Section 5615(3) of the NASDAQ Marketplace Rules permits a "foreign private issuer" (as such term is defined in Rule 3b-4 under the U.S. Securities Exchange Act of 1934, as amended) to follow home country practice in lieu of the requirements of the Rule 5600 Series of NASDAQ Marketplace Rules relating to Corporate Governance Requirements (with the exception of certain requirements that are set forth in Section 5615(3) of the NASDAQ Marketplace Rules that must be followed by all issuers).
For example, Section 5635(a) through (d) of the NASDAQ Marketplace Rules requires an issuer to obtain shareholder approval prior to an issuance of securities (in certain circumstances) in connection with: (i) the acquisition of the stock or assets of another company; (ii) equity-based compensation of officers, directors, employees or consultants; (iii) a change of control; and (iv) private placements.
The circumstances under which shareholder approval is required under the NASDAQ Marketplace Rules are not identical to the circumstances under which shareholder approval is required under Canadian and TSX requirements. When the shareholder approval requirements under the NASDAQ Marketplace Rules differ from the Canadian and TSX requirements, we follow the Canadian and TSX requirements. Our practices regarding determining whether shareholder approval is required for a particular offering are not prohibited by Canadian law.

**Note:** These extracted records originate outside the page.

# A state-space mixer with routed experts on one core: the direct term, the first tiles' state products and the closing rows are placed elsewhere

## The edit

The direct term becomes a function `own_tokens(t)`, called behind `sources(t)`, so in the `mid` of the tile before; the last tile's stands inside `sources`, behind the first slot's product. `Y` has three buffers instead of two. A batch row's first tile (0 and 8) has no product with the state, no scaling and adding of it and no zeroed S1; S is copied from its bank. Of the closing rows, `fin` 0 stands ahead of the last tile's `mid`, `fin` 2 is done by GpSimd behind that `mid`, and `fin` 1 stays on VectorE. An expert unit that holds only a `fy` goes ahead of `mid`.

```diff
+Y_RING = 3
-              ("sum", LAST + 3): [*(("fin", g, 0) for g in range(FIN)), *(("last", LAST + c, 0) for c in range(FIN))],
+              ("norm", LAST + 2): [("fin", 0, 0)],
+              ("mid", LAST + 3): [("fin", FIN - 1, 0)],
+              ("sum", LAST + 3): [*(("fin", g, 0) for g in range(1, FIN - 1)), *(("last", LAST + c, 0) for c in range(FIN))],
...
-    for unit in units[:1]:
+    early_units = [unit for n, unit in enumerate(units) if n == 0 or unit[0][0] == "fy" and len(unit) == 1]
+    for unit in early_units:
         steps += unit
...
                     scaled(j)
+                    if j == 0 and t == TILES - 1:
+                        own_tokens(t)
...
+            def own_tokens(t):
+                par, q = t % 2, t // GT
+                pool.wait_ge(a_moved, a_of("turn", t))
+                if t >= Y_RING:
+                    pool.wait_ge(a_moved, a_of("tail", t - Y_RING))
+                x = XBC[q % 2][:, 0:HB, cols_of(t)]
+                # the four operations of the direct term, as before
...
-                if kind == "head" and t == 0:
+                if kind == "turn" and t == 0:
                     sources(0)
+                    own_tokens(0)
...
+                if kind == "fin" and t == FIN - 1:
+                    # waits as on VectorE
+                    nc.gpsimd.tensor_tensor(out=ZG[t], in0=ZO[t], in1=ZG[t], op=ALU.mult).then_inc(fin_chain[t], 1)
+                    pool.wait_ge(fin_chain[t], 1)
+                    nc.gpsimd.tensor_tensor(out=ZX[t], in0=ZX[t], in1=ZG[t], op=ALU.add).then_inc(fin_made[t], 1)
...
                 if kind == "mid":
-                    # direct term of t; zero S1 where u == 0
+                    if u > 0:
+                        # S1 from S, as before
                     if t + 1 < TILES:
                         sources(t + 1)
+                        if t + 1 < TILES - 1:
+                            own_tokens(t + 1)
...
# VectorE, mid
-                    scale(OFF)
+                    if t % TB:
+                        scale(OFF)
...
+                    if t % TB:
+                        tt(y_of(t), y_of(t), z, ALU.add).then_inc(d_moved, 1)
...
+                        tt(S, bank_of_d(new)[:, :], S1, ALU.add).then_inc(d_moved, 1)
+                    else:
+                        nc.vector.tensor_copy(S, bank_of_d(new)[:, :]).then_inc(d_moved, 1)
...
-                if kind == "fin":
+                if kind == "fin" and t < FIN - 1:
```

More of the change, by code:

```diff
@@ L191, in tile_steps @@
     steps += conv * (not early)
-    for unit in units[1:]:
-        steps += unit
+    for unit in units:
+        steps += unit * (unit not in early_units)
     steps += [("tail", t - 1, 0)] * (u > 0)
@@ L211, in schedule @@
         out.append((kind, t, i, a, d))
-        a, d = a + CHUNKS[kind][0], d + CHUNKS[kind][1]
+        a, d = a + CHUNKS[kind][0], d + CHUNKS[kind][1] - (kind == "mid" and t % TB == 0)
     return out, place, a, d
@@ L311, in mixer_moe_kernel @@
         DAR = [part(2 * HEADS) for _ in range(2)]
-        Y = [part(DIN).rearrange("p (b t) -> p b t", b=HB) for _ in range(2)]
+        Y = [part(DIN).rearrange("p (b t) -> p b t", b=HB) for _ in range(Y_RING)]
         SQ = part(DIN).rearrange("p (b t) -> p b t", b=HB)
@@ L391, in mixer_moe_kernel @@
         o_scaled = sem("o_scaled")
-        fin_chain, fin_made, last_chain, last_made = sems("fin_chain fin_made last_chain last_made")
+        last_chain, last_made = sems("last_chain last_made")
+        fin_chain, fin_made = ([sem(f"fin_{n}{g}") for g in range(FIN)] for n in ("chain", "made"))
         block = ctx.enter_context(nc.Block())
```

Compensation Committee Responsibilities
Nasdaq Marketplace Rule 5605(d)(3)(D) provides that a listed issuer's compensation committee may select, or receive advice from, a compensation consultant, legal counsel or other adviser only after taking into account certain independence factors. We follow applicable Canadian laws with respect to compensation consultants, legal counsel and other advisers to our Executive Compensation Committee. Applicable Canadian securities legislation does not specifically require us to consider potential conflicts of interest on the part of compensation consultants, legal counsel and other advisers to the compensation committee, but best practices dictate that we disclose any such conflicts in our management information circular.